The Sword and the Circle
- First edition
- Author: Rosemary Sutcliff
- Language: English
- Genre: Matter of Britain
- Published: 1981 by The Bodley Head
- Publication place: Great Britain
- Media type: Print (Hardcover)
- ISBN: 0-370-30387-3

= The Sword and the Circle =

1981 novel by Rosemary Sutcliff

The Sword and the Circle, King Arthur and the Knights of the Round Table is a children's novel written by Rosemary Sutcliff and was first published in 1981. The story is a retelling of the story of King Arthur and his Knights of the Round Table. According to her own statements in the introduction, The Sword and the Circle follows the myths and folktales of King Arthur, crediting inspiration primarily from Sir Thomas Malory's Le Morte d'Arthur; other sources include Geoffrey of Monmouth's Historia Regum Britanniae, English ballads, and Irish folktales.

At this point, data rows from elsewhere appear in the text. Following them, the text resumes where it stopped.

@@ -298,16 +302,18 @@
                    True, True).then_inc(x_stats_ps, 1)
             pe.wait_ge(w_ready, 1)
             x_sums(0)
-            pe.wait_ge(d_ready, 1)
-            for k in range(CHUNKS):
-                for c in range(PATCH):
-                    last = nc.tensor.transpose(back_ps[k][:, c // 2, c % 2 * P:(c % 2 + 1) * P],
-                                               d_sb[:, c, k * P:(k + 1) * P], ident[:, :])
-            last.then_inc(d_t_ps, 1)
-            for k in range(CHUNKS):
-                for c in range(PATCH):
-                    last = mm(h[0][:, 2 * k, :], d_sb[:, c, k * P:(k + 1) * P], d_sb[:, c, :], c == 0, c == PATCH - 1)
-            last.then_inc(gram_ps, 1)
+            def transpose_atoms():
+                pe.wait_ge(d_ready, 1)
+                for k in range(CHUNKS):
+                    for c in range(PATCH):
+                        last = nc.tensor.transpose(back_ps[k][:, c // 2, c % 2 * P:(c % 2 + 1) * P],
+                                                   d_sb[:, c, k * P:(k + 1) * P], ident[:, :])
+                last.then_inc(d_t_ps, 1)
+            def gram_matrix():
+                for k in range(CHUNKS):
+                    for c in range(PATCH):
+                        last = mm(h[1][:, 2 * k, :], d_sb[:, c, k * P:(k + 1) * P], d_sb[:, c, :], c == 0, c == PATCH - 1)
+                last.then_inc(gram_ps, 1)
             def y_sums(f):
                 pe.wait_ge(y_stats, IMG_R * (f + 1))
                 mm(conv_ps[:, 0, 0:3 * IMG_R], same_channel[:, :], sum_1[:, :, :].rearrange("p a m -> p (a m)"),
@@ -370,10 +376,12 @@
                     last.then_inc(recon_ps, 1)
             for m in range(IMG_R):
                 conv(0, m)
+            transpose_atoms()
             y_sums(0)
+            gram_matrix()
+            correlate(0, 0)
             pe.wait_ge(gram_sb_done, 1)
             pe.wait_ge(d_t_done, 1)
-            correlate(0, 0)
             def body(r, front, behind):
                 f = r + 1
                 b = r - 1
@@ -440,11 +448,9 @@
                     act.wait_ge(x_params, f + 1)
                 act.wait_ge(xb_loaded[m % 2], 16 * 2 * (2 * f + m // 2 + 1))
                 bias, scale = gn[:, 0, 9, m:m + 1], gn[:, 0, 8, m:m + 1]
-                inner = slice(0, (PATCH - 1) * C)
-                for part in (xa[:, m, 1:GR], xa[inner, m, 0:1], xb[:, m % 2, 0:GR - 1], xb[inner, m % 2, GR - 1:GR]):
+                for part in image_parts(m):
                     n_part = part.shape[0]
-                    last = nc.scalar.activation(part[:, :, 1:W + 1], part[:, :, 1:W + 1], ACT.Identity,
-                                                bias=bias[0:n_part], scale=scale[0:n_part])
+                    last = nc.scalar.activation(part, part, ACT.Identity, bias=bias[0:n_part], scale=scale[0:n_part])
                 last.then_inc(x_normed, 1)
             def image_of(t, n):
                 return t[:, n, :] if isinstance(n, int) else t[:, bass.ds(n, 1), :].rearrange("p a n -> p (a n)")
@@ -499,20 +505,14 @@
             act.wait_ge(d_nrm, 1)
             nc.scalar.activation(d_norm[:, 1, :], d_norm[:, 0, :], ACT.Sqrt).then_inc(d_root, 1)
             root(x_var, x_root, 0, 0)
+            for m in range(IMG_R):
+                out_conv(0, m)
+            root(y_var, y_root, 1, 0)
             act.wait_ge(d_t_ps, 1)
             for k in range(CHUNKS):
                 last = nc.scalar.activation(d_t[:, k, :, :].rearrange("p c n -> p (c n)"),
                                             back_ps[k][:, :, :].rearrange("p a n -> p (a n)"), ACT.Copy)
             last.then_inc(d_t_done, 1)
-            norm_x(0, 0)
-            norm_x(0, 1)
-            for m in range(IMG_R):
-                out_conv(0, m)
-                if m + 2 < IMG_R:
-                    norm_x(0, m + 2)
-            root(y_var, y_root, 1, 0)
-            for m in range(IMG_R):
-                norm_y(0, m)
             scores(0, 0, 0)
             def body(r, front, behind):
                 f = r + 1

She contrasts this telling of the King Arthur story with her previous novels, The Lantern Bearers and Sword at Sunset, which were more an attempt to connect with a concrete historical figure behind the folktales.

==Plot summary==

The novel is broken into thirteen chapters, with the first five being the development of King Arthur's background, while the remaining are nearly stand-alone stories covering the exploits of different knights. He is shown as the son of Uther Pendragon, begot upon Lady Igraine with the assistance of Merlin. Merlin did not feature in Sutcliff's previous Arthurian stories of Sword at Sunset, but is shown here as being the driving force behind the ascension of King Arthur and his court. Merlin is depicted as being descended from the Lordly Ones, or the 'Little Dark People', as Sutcliff commonly refers to the possible original inhabitants of Great Britain. He orchestrates Arthur's upbringing under Sir Ector, alongside his foster brother Sir Kay. Arthur's identity as ruler of Britain is revealed when he pulls the Sword from the Stone, but he later receives Excalibur, a different sword, from the Lady of the Lake.

The rest of the novel's chapters cover many of the other classic Arthurian characters and tales, including: the origins of Lancelot of the Lake; Sir Gawain and the Green Knight; Beaumains, the Kitchen Knight; Tristan and Iseult, in a retelling nearly identical to Sutcliff's earlier novel of the same name, albeit a much shorter version; Geraint and Enid; Gawain and the Loathly Lady; and finally the arrival of Percival at Arthur's court, which is connected by Merlin's previous prophecies to presage the beginning of the Round Table's downfall.

The book stops here, to be continued in The Light Beyond the Forest and The Road to Camlann.